Saturday, July 21, 2007

Review of "Is the Reformation Over?"

As all of the official reviewers have noted, this authoritative summary of the issues from Noll and Nystrom is first rate. I have nothing to add on that score. The question for me is a policy one. What do their conclusions mean for institutions like ours who have been steeped in the Protestant tradition and who continue to see themselves as espousing a certain Protestant ethos in our educational efforts?

My thinking on the topic hasn't really changed as a result of reading this book. Have Catholics and Protestants come closer together since Vatican II? Undoubtedly. Are there still significant differences between the two groups in terms of their basic worldviews and theologies?

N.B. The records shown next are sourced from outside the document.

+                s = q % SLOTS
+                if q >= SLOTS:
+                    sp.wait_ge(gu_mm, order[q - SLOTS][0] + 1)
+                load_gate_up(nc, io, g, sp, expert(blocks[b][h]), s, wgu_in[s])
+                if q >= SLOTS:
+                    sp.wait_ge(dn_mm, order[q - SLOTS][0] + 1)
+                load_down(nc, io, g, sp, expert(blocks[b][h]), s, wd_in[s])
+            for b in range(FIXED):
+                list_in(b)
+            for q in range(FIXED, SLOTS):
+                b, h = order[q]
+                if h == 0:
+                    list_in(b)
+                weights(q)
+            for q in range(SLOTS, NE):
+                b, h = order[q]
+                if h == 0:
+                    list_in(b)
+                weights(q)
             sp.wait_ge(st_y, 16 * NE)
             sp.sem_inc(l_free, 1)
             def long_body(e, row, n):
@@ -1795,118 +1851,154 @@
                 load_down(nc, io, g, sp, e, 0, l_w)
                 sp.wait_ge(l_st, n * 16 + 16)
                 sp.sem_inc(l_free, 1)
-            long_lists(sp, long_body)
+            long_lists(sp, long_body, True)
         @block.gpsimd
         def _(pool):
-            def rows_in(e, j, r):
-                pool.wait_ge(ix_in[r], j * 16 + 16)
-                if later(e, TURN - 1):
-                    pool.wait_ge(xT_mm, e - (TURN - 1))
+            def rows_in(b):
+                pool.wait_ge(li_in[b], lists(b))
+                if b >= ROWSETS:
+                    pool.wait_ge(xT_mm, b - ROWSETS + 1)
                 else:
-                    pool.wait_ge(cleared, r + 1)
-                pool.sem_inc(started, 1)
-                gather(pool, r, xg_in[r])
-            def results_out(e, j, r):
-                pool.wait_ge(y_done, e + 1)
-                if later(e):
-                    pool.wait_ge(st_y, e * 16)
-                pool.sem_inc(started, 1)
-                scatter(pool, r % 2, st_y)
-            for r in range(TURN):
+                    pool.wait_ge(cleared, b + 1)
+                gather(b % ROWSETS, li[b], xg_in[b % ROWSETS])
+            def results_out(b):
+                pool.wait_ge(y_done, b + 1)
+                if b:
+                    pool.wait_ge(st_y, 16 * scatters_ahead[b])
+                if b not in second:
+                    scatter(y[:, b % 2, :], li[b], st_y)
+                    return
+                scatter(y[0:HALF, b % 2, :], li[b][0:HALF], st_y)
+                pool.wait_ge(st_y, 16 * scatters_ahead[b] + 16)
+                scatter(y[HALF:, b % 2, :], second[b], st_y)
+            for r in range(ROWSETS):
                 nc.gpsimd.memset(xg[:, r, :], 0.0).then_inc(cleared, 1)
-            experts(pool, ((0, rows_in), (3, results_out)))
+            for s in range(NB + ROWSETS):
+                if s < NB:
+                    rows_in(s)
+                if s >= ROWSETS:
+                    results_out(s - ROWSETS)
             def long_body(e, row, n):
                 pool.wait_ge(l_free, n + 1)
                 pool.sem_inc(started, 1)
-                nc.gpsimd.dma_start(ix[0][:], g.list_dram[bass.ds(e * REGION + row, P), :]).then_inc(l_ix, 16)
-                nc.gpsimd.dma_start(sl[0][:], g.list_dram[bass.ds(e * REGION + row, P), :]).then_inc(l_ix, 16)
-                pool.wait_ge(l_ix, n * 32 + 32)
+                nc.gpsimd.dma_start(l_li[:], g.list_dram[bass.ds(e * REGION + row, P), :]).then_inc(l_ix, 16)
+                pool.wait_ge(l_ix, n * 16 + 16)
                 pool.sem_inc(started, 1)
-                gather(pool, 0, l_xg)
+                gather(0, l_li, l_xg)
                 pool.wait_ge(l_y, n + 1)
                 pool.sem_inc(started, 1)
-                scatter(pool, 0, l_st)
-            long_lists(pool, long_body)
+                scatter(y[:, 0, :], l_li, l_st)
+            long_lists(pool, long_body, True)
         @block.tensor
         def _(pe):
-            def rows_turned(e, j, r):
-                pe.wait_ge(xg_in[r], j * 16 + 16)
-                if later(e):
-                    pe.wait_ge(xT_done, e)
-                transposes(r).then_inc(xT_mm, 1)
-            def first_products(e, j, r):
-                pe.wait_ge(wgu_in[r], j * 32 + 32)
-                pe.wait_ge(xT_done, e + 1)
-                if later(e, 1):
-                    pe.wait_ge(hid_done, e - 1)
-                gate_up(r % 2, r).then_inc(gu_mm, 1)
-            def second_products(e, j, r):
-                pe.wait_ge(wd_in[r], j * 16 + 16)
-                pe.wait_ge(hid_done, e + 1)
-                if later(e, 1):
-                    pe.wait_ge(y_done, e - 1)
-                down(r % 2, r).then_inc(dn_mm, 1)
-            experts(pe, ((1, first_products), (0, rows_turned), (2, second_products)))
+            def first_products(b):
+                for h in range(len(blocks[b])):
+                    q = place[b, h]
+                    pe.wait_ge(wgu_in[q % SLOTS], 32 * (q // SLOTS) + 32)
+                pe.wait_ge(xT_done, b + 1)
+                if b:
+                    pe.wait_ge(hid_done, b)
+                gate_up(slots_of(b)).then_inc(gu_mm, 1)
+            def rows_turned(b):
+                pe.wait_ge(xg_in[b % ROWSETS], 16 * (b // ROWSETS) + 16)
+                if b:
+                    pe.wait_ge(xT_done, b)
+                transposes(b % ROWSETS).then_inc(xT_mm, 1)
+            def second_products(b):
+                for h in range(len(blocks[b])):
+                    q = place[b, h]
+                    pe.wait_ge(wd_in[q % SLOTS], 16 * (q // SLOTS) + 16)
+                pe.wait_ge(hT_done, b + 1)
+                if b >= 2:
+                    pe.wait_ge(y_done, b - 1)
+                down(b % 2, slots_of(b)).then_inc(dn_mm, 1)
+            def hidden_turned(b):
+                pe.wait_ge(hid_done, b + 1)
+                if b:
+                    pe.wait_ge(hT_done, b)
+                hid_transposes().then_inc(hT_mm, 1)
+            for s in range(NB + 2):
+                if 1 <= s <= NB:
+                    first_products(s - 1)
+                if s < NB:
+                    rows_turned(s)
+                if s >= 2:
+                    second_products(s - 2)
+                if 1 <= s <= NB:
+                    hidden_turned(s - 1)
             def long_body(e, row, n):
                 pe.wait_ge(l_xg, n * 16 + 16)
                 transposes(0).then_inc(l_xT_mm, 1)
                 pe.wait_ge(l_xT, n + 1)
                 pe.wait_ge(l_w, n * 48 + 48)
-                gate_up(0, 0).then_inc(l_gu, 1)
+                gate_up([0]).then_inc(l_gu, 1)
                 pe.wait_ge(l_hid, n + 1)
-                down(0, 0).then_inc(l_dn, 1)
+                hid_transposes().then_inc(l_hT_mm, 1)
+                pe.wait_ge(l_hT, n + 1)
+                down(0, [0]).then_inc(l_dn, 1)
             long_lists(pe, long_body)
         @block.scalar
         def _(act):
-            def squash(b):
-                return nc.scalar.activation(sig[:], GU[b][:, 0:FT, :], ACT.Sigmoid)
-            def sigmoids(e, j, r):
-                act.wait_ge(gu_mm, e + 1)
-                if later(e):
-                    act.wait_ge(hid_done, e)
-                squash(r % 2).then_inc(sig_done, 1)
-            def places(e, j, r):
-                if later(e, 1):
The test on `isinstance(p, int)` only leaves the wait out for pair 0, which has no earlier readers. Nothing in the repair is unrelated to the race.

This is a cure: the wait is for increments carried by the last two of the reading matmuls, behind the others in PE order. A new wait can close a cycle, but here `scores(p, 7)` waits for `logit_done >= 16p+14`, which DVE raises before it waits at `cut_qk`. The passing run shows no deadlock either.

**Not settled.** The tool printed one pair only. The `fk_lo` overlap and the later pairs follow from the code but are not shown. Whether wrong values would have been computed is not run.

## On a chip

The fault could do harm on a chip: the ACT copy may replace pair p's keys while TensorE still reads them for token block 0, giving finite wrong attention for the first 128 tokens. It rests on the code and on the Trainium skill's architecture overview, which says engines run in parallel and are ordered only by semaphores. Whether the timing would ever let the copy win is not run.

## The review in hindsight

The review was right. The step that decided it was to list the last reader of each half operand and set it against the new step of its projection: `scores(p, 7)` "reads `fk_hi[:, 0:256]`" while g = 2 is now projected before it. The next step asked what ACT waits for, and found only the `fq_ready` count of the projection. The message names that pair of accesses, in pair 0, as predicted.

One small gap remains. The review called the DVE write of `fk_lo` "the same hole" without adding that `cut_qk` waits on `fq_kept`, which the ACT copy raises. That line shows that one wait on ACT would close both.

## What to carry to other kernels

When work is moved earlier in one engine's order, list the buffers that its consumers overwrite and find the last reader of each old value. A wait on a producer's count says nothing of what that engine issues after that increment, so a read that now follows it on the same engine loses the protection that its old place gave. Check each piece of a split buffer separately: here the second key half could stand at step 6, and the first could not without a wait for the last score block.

Also yes. Of the two major initial breaking points, sola fides and sola scriptura, the hurdle of "justification by faith" has more or less been overcome, but the issue of church authority persists.

With that question of church authority still a major different in our "languages" speak Christian truth, I cannot yet support hiring a professing to a full-time position in which that individual would be one of the primary purveyors of our historically Protestant understanding of reality. That means, in my book, that I accept a place like JBU hiring staff and adjuncts who are professing Catholics, but not hiring full-time faculty, cabinet members, or a President who shares such views. Those are still steps too far if we are to continue the important work of speaking a particular understanding of Christianity to our students and to the wider culture. That is our mission, and hiring individuals to be the primary communicators of that vision who do not share crucial aspects of that vision seems to me inappropriate, however much I personally have moved toward the Catholic tradition (by joining the Episcopal Church) and however much the godparents of my son and others at JBU (and in the CCCU) strongly disagree with me.